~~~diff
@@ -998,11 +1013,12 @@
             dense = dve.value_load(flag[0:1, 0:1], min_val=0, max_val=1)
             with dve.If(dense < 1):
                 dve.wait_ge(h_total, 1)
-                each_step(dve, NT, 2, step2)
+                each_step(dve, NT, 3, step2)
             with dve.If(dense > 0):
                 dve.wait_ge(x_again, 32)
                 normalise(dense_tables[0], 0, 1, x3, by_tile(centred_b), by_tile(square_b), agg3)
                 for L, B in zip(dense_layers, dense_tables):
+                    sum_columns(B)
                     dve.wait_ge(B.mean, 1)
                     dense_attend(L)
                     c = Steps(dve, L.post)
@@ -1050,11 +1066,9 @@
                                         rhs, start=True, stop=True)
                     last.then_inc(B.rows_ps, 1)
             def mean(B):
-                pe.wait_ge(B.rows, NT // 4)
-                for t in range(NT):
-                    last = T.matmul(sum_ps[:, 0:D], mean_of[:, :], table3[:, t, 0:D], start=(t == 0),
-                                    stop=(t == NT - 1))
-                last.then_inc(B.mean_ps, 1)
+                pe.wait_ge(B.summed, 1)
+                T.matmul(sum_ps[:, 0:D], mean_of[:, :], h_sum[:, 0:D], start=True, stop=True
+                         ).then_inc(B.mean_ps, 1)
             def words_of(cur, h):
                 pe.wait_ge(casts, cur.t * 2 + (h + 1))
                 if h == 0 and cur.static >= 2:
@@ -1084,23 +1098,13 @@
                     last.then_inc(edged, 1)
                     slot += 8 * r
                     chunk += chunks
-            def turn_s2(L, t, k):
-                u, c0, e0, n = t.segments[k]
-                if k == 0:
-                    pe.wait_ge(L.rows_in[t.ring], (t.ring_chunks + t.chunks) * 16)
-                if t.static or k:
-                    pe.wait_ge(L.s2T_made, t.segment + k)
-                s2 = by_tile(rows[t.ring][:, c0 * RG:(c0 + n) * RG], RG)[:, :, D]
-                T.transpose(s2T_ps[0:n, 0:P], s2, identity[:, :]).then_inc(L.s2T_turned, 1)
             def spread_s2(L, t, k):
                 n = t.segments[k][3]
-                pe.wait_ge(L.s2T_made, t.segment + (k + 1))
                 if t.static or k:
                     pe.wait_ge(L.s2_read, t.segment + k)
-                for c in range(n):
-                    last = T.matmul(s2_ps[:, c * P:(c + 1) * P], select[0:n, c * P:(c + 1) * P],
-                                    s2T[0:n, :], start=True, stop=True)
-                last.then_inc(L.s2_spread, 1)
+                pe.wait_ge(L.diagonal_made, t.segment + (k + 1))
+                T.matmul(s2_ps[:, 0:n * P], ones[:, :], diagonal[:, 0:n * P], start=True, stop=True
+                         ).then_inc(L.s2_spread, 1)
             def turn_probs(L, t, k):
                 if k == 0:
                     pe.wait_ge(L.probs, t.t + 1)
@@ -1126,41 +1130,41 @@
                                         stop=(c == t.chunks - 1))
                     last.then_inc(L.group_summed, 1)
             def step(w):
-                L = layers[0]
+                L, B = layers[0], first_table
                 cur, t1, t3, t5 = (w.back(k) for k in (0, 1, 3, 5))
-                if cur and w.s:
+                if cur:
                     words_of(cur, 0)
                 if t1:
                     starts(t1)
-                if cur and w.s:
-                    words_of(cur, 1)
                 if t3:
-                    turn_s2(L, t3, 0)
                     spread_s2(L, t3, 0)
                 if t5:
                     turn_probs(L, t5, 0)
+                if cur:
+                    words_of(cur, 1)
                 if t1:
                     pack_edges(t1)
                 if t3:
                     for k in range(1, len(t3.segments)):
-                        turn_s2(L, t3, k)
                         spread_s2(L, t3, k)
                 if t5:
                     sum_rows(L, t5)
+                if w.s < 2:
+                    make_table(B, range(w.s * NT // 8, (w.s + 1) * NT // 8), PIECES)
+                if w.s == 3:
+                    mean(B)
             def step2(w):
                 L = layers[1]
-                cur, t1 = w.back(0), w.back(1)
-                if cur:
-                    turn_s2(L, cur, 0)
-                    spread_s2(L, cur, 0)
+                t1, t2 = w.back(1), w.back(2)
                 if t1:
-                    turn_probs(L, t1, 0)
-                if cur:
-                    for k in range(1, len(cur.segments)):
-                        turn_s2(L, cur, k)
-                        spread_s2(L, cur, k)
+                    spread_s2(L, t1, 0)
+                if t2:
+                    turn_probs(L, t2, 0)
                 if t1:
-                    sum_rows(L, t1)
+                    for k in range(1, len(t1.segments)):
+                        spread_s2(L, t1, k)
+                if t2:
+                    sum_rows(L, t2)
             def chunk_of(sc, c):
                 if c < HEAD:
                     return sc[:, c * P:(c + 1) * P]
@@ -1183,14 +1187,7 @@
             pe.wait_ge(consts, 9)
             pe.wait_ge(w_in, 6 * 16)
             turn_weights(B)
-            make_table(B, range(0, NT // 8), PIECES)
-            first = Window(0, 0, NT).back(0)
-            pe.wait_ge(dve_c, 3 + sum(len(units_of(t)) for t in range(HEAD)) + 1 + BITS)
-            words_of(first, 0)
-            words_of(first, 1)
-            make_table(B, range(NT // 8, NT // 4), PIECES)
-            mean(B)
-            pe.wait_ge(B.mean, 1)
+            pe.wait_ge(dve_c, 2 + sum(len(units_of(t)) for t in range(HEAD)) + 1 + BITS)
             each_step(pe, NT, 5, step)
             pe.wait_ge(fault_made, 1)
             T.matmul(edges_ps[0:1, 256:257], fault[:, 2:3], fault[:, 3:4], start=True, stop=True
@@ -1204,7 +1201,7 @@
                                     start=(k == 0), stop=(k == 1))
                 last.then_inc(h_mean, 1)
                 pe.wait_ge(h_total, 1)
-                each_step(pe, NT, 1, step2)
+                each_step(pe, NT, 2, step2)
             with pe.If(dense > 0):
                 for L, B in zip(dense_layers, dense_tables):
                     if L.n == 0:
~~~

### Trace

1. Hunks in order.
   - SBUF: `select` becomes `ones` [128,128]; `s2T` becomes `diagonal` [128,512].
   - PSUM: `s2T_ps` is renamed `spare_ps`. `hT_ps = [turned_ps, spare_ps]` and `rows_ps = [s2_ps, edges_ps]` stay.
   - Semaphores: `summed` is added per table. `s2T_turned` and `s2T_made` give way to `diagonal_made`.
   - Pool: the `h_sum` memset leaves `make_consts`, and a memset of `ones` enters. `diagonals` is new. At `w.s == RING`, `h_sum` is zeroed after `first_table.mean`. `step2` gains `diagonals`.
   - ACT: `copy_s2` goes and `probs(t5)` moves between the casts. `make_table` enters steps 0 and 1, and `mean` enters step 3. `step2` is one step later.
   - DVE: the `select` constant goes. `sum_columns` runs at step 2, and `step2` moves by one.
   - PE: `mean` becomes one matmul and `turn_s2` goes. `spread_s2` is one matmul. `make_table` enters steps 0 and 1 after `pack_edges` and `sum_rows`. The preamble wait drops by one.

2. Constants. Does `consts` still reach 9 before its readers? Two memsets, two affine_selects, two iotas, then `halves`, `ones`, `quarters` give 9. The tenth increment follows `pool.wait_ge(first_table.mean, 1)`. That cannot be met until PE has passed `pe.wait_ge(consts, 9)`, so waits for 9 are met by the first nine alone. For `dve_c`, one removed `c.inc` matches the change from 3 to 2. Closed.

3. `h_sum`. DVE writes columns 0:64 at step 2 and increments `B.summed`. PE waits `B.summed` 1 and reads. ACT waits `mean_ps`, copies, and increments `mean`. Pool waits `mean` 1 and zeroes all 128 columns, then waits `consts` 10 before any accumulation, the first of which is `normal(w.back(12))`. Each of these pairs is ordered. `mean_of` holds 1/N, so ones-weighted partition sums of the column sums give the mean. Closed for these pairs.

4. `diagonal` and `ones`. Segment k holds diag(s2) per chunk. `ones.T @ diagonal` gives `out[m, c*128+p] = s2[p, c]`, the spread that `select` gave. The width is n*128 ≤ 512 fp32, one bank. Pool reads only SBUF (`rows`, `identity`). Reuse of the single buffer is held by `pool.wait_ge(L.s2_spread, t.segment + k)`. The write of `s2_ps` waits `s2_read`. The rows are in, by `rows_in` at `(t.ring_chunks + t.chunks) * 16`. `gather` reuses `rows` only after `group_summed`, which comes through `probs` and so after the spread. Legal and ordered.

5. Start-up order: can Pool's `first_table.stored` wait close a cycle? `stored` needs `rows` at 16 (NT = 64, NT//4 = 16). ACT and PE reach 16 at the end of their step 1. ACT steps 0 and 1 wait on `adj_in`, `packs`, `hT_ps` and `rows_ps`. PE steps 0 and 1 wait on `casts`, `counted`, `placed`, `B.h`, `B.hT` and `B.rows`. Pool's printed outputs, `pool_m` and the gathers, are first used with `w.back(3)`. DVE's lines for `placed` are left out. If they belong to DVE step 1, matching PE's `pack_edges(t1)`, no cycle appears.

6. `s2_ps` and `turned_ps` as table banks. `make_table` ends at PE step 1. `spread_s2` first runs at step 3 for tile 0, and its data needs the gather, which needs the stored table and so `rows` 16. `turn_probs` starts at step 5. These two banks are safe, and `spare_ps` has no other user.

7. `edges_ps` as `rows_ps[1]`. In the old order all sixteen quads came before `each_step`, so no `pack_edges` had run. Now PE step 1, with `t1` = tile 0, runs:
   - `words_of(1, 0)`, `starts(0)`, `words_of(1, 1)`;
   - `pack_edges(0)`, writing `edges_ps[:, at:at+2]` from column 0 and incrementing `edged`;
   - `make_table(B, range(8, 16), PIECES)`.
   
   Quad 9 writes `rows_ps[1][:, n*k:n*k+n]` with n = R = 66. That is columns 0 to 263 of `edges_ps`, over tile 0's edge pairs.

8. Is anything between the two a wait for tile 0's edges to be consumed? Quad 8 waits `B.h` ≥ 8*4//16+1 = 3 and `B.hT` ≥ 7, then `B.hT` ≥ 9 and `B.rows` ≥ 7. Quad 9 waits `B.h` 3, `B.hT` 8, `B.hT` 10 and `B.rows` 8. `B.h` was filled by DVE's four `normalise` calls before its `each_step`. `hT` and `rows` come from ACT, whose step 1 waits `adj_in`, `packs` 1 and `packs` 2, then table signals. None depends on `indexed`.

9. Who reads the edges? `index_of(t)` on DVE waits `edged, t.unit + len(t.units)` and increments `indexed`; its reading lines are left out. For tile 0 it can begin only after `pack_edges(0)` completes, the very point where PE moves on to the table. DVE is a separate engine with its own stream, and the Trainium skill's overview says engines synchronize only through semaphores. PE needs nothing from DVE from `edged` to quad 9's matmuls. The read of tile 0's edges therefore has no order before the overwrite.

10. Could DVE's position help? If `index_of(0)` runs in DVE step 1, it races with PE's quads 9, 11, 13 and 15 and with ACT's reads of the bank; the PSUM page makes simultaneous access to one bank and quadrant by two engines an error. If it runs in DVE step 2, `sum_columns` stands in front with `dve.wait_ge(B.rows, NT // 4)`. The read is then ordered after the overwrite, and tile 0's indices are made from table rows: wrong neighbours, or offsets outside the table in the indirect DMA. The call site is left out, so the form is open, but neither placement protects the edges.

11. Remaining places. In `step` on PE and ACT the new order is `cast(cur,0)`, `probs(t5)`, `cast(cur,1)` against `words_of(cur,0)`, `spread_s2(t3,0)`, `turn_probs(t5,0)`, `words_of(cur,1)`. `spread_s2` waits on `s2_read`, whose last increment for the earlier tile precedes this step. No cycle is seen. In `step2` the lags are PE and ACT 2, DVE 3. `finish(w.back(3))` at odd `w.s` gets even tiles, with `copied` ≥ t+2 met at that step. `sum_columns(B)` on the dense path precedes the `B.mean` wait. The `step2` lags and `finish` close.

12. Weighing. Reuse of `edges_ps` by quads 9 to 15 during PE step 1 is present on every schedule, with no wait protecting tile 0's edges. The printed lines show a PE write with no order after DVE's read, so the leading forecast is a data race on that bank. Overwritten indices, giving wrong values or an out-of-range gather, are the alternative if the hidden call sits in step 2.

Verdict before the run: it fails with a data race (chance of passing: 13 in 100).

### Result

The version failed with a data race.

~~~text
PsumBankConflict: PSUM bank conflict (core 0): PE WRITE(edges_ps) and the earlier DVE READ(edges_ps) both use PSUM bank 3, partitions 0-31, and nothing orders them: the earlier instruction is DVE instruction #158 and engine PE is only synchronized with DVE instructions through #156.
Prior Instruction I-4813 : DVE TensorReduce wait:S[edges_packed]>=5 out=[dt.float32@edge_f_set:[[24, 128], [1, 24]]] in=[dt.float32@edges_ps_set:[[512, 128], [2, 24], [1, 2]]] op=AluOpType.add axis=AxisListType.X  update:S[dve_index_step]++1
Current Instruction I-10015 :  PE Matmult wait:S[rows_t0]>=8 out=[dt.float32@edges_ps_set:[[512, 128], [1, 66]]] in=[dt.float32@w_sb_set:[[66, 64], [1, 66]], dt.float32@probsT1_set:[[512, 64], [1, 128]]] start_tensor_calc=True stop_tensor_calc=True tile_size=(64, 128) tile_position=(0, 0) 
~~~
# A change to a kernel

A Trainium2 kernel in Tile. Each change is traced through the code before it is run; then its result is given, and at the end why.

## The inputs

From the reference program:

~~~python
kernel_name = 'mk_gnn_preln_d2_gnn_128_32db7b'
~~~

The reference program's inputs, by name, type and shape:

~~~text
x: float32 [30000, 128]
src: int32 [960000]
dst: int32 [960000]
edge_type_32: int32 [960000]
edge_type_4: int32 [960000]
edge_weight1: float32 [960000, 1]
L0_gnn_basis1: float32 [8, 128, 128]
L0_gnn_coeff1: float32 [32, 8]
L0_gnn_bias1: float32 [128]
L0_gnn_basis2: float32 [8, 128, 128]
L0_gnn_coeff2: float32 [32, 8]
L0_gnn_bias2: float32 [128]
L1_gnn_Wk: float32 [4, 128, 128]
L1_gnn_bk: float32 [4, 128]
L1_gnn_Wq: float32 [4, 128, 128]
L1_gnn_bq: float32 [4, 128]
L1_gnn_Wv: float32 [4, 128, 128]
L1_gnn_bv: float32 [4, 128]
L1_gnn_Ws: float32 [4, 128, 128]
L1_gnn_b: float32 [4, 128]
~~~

-=-=-

» PROBLEM REQUIREMENTS
Copy out, from the records above, every line that holds the string "becomes".

» RESPONSE BELOW
   - SBUF: `select` becomes `ones` [128,128]; `s2T` becomes `diagonal` [128,512].
   - PE: `mean` becomes one matmul and `turn_s2` goes. `spread_s2` is one matmul. `make_table` enters steps 0 and 1 after `pack_edges` and `sum_rows`. The preamble wait drops by one.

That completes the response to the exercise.